Stored dataset items:
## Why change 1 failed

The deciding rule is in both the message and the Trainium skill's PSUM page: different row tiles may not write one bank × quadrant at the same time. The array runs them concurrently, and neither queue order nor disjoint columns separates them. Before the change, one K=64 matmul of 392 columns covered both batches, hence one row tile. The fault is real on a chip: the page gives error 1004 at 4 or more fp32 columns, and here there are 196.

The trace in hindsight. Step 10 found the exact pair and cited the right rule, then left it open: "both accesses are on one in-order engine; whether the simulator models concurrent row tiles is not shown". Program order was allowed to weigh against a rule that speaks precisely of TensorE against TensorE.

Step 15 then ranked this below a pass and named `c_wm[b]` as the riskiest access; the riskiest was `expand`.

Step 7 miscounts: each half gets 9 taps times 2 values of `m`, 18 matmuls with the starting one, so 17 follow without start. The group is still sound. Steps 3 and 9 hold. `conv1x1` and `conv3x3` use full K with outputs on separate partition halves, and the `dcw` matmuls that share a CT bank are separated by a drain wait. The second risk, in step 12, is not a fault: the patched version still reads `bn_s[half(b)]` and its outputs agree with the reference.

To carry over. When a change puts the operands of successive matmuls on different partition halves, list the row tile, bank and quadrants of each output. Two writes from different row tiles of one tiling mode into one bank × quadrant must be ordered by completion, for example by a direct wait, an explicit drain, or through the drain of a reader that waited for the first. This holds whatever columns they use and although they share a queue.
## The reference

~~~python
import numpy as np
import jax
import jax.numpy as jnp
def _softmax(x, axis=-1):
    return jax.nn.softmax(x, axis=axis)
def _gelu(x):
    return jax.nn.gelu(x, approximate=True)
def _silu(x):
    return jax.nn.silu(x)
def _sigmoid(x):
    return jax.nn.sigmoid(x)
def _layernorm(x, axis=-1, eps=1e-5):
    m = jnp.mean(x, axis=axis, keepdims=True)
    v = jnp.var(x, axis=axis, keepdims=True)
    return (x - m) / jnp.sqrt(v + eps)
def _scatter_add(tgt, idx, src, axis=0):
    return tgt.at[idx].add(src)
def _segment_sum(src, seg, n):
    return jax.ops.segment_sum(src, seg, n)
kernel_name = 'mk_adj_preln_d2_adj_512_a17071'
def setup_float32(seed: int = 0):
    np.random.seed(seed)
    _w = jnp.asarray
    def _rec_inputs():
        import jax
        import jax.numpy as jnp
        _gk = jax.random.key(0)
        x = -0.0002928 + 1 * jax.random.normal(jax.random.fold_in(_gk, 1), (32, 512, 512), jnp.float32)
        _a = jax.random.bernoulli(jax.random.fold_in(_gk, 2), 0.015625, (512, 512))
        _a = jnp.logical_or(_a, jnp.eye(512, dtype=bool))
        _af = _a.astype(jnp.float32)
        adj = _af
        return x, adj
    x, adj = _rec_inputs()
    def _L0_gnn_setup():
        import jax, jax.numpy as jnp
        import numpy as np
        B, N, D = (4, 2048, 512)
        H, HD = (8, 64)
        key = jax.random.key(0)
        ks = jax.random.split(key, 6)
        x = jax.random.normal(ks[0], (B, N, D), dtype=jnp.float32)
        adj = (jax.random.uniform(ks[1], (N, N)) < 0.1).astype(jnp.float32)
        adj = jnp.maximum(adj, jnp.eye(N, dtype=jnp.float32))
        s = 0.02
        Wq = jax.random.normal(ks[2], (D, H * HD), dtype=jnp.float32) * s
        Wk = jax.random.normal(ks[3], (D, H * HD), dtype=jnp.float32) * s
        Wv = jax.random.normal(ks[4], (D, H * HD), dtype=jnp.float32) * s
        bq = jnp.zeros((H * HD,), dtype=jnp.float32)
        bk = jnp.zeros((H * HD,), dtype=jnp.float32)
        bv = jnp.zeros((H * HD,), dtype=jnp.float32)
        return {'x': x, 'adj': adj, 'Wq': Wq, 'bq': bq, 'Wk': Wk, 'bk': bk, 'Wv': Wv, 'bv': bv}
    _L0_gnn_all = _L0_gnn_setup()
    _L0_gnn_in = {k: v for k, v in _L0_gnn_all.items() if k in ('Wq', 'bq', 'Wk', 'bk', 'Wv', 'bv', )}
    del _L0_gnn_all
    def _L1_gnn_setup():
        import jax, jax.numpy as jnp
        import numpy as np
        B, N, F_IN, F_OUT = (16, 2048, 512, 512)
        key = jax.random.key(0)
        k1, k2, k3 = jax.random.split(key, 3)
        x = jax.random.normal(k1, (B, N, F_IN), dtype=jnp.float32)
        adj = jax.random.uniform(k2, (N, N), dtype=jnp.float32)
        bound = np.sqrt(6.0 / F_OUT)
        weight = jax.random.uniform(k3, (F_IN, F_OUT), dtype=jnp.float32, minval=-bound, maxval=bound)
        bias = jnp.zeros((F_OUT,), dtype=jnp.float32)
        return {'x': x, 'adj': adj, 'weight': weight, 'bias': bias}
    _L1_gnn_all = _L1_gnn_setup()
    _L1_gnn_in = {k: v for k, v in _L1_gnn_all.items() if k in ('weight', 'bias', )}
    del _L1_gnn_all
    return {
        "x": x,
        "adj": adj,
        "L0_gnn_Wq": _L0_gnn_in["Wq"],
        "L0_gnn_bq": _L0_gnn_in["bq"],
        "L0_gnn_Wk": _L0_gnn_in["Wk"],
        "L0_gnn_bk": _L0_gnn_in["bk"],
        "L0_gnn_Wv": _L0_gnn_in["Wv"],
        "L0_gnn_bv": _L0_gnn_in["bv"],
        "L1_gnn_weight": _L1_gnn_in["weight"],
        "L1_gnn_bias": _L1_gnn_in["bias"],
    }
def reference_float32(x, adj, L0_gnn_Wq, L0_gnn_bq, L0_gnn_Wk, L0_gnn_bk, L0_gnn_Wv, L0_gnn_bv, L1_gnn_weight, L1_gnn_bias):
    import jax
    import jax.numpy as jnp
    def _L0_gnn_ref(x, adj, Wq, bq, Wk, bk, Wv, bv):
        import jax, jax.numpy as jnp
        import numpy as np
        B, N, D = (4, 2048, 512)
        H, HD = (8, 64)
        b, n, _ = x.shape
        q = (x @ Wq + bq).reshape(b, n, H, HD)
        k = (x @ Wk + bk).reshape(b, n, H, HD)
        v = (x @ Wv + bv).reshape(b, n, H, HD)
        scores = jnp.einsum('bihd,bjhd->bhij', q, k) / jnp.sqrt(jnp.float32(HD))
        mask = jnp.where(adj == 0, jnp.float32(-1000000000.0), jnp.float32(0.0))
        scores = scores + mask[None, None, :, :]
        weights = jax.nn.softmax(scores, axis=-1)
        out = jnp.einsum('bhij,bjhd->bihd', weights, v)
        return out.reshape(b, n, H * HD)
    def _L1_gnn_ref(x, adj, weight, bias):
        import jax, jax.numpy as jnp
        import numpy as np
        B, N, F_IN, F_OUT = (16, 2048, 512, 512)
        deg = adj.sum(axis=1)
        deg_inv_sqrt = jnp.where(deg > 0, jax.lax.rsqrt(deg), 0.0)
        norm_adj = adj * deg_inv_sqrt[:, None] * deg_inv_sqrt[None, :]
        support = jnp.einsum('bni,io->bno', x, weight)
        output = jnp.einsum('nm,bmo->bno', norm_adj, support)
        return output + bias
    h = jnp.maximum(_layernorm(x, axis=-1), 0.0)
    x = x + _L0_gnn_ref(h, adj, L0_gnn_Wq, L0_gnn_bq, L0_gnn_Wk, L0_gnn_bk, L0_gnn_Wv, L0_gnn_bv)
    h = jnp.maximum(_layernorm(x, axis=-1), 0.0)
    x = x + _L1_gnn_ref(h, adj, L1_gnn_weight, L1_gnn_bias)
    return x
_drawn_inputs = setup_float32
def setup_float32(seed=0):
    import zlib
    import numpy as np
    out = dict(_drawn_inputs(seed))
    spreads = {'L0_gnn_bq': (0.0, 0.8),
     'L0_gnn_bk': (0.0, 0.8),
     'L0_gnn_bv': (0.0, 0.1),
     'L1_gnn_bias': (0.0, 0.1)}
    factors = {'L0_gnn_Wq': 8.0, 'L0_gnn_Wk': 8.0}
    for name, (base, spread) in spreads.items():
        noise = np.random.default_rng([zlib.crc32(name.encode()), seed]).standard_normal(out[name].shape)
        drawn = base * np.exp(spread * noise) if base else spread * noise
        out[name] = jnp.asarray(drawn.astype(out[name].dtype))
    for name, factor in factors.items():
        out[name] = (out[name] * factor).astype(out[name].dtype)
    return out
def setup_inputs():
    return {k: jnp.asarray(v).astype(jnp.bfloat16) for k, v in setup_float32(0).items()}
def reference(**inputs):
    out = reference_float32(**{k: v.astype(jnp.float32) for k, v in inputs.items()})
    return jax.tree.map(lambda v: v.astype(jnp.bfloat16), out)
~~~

ABOUT THIS TASK: Would you please copy exactly the part of the entries above that begins at the line containing "def setup_float32(seed: int" and ends at the line containing "adj = (jax.random.uniform(ks[1], (N, N))", both lines included?

YOUR SOLUTION:
def setup_float32(seed: int = 0):
    np.random.seed(seed)
    _w = jnp.asarray
    def _rec_inputs():
        import jax
        import jax.numpy as jnp
        _gk = jax.random.key(0)
        x = -0.0002928 + 1 * jax.random.normal(jax.random.fold_in(_gk, 1), (32, 512, 512), jnp.float32)
        _a = jax.random.bernoulli(jax.random.fold_in(_gk, 2), 0.015625, (512, 512))
        _a = jnp.logical_or(_a, jnp.eye(512, dtype=bool))
        _af = _a.astype(jnp.float32)
        adj = _af
        return x, adj
    x, adj = _rec_inputs()
    def _L0_gnn_setup():
        import jax, jax.numpy as jnp
        import numpy as np
        B, N, D = (4, 2048, 512)
        H, HD = (8, 64)
        key = jax.random.key(0)
        ks = jax.random.split(key, 6)
        x = jax.random.normal(ks[0], (B, N, D), dtype=jnp.float32)
        adj = (jax.random.uniform(ks[1], (N, N)) < 0.1).astype(jnp.float32)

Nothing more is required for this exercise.